The condition is one of the congenital disorders of glycosylation or CDG, a group of syndromes in which inborn metabolic errors result in serious, sometimes fatal, malfunctions of different organ systems, especially the nervous system, muscles and intestines.
"We found the long-sought polyprenol reductase that has been suspected for decades" said Joseph G. Gleeson of Howard Hughes Medical Institute.
"Using a human genetic approach, we were able to not only find a clue to understand this class of disorder, but also to solve a basic science problem," he added.
"Dolichol is used by the cell like a truck to transport glycans to their destination but also as a support to build them" said Vincent Cantagrel of UC San Diego.
"A defect in this transportation results in a less efficient process of glycosylation. Some proteins will miss some glycan chains and will not function correctly," he added.

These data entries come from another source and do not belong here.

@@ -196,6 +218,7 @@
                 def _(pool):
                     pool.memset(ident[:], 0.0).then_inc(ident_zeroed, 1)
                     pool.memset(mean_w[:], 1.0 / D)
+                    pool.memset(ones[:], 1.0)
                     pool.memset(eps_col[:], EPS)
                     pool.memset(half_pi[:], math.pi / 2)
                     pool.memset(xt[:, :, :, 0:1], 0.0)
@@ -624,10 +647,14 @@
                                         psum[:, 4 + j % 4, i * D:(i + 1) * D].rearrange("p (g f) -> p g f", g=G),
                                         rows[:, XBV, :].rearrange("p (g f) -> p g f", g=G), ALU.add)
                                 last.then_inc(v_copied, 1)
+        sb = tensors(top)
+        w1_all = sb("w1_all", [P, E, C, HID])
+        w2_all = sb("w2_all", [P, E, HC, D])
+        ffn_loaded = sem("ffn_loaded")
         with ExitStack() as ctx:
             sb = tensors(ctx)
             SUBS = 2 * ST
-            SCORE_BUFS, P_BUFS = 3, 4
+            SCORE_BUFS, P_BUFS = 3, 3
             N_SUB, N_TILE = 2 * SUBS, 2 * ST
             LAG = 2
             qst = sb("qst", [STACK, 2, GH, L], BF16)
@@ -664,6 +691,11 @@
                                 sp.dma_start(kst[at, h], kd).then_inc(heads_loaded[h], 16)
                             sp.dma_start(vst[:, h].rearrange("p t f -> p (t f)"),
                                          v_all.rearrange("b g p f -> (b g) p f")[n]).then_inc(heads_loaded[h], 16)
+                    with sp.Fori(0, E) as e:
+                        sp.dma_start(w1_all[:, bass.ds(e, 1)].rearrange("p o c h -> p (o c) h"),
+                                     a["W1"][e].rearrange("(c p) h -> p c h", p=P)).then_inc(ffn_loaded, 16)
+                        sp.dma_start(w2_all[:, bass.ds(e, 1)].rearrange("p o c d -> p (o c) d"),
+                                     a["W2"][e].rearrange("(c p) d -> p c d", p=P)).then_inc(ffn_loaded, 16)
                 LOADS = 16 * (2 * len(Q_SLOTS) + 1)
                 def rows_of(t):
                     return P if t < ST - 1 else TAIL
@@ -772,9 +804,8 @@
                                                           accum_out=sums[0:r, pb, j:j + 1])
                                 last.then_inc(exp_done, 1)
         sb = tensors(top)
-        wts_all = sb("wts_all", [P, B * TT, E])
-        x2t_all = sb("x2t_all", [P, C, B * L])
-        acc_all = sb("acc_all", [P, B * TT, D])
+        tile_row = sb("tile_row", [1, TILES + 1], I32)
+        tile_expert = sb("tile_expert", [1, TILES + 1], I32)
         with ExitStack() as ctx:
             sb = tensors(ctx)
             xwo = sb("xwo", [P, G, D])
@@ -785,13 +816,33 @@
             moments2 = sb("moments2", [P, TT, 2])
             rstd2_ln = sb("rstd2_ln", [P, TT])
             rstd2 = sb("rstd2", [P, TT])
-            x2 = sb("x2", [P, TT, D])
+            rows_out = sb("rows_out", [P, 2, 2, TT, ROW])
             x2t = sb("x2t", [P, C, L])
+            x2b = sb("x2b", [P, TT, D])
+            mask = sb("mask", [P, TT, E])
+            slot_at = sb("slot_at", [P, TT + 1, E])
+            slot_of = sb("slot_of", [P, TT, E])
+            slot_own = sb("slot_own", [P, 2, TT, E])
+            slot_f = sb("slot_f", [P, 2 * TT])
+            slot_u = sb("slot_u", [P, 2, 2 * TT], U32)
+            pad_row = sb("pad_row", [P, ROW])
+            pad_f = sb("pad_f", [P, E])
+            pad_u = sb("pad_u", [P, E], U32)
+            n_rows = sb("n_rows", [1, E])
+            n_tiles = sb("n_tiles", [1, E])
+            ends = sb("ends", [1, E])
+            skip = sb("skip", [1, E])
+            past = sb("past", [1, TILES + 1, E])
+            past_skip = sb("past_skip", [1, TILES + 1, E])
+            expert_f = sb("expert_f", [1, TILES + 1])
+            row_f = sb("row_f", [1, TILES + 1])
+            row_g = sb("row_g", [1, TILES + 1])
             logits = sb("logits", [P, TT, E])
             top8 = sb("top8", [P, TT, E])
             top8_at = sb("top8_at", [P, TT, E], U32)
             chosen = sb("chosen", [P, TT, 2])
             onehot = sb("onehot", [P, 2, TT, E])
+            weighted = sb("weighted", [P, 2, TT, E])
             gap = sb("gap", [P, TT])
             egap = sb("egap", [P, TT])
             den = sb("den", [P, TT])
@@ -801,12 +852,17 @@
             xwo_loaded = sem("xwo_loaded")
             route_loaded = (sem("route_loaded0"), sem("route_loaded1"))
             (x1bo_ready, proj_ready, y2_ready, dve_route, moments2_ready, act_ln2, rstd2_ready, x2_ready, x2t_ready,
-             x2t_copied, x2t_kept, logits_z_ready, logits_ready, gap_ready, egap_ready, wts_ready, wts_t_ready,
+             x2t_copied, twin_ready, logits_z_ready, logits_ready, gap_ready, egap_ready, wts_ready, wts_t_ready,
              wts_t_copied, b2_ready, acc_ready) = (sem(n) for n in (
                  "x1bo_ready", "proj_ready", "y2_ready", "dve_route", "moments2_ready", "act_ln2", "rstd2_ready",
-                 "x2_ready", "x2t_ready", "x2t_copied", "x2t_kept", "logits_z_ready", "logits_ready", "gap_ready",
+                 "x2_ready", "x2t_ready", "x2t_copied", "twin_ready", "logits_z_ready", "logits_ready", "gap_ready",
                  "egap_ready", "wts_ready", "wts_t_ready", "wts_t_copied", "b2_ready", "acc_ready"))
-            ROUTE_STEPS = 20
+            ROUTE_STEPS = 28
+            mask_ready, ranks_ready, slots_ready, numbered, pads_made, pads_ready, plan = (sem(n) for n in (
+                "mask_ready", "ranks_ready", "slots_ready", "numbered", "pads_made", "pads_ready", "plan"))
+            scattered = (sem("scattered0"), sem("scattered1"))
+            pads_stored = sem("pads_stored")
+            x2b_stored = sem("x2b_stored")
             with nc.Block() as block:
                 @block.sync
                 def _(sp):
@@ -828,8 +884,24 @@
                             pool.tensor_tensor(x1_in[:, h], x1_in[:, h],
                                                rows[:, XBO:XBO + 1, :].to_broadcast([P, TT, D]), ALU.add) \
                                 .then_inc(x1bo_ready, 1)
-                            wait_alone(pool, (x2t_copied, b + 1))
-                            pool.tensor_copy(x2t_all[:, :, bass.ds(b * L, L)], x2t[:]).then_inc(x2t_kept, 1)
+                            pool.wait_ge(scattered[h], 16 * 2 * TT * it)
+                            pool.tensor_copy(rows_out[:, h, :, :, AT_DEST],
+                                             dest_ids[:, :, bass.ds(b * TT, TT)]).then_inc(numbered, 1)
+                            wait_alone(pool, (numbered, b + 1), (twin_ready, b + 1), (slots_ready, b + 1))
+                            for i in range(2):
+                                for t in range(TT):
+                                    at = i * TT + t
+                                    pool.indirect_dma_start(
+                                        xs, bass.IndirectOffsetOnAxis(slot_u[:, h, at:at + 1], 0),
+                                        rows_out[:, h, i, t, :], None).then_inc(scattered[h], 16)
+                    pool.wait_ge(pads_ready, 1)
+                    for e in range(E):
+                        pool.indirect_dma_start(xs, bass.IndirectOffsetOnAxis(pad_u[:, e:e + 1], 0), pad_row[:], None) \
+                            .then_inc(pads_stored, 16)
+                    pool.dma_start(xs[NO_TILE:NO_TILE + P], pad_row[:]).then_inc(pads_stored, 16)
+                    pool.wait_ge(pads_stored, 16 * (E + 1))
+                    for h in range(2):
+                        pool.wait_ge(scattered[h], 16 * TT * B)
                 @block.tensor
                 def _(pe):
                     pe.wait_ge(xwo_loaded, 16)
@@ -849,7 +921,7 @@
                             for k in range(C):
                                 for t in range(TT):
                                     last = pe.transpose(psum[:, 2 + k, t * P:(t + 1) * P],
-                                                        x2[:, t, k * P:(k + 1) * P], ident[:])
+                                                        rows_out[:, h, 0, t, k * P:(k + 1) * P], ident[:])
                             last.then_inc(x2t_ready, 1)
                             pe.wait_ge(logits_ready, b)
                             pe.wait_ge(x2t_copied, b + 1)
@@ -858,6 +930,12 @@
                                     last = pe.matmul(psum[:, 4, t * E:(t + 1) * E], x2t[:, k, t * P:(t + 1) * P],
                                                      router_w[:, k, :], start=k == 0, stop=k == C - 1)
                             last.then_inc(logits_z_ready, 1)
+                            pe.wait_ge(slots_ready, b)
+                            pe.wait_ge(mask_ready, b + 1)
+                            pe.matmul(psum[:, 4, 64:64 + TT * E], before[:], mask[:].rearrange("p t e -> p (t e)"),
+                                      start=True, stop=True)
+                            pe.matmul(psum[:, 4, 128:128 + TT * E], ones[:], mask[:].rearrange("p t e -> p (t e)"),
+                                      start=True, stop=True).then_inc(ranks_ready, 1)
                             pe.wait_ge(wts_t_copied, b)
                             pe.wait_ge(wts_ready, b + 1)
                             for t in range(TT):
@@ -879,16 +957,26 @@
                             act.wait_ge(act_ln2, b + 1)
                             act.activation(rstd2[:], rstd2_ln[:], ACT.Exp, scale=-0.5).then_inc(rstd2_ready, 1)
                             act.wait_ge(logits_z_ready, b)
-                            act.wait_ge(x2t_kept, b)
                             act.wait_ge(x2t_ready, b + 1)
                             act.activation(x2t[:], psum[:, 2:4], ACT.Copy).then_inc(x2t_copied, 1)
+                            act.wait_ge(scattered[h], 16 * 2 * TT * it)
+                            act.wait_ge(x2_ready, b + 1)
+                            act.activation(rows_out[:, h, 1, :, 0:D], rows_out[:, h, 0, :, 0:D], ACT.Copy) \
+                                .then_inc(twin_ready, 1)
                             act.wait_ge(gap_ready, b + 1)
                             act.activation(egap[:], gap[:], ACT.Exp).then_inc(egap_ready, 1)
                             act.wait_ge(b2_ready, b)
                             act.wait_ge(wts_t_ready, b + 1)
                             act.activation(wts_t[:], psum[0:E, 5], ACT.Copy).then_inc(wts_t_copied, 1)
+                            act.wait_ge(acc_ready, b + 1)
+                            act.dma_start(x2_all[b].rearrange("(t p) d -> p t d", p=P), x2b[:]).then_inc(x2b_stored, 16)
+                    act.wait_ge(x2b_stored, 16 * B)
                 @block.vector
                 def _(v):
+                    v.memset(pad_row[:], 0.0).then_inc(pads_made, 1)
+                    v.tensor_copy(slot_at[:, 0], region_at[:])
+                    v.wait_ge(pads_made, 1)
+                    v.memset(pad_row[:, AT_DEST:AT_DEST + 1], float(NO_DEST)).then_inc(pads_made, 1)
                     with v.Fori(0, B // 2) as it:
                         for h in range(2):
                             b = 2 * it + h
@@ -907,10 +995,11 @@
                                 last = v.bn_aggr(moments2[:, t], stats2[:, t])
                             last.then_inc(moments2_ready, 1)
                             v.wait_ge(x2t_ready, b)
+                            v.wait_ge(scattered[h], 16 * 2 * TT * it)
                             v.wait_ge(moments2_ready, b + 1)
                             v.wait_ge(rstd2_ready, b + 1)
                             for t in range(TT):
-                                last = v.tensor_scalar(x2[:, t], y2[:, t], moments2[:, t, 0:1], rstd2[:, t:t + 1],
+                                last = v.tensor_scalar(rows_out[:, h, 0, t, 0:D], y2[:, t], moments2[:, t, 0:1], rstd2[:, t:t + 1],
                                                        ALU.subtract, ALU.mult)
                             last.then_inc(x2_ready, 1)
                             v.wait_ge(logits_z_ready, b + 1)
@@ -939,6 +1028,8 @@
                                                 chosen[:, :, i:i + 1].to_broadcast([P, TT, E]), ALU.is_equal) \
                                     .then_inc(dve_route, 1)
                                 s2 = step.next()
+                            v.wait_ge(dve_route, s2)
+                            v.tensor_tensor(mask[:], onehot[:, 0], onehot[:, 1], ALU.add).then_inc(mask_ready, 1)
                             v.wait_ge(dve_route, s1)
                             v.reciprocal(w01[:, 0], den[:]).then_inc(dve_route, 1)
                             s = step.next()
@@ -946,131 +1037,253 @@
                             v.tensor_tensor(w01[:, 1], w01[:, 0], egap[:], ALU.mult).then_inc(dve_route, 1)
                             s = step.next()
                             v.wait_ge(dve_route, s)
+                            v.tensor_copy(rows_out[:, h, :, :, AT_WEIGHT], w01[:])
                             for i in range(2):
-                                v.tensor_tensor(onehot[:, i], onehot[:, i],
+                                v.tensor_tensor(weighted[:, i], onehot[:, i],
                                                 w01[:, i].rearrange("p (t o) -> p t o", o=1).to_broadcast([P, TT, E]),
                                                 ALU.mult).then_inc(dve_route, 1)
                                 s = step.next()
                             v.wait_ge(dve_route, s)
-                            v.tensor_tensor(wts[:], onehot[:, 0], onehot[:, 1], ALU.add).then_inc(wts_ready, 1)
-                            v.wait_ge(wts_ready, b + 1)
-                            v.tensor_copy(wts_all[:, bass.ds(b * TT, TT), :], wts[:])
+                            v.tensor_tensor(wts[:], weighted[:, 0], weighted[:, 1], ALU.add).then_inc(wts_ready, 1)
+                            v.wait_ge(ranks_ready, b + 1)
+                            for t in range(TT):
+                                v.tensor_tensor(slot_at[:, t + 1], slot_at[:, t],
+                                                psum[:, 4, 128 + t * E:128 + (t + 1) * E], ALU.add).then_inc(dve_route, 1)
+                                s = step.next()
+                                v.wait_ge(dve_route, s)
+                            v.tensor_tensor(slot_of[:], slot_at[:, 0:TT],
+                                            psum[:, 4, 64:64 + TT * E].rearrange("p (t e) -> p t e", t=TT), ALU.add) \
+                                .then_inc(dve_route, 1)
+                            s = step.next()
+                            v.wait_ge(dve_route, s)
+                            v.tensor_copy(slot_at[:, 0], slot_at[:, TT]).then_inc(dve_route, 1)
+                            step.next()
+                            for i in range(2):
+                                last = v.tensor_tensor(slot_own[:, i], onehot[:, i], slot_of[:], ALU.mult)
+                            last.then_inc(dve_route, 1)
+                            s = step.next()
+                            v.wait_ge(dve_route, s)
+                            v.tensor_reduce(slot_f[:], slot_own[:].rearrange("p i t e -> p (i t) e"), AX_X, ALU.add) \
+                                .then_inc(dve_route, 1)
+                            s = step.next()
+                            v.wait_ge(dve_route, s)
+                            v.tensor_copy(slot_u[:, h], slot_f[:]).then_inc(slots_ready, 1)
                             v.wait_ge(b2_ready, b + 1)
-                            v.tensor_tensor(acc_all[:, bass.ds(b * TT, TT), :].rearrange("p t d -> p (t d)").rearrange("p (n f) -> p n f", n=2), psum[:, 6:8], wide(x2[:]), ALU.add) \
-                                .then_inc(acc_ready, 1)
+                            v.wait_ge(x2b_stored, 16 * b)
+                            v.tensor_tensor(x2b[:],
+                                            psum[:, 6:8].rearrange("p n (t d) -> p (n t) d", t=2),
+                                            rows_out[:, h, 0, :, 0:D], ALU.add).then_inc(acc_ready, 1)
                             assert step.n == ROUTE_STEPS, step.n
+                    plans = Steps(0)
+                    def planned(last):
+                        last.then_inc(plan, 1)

In CDG cases, the conversion from polyprenol to dolichol is blocked by a mutation in the SRD5A3 gene.
"The mutation is inherited recessively. Both parents must pass along a mutated copy, which is why you don't see it so much in the US. However, in the Middle East, where marriage of cousins is common, these diseases are much more prevalent," said Gleeson.
Identifying the blockage, Gleeson said, pointed to a possible treatment.
"The key was identifying the enzyme's role in producing dolichol. This is the basic step that is blocked in our patients, and the disease is the result.
"Our idea is that if you feed these patients dolichol, that might just treat the condition. It would be similar to giving insulin to diabetics. It's a simple solution, but one nobody had thought of," he added.
The findings were published in an online journal Cell.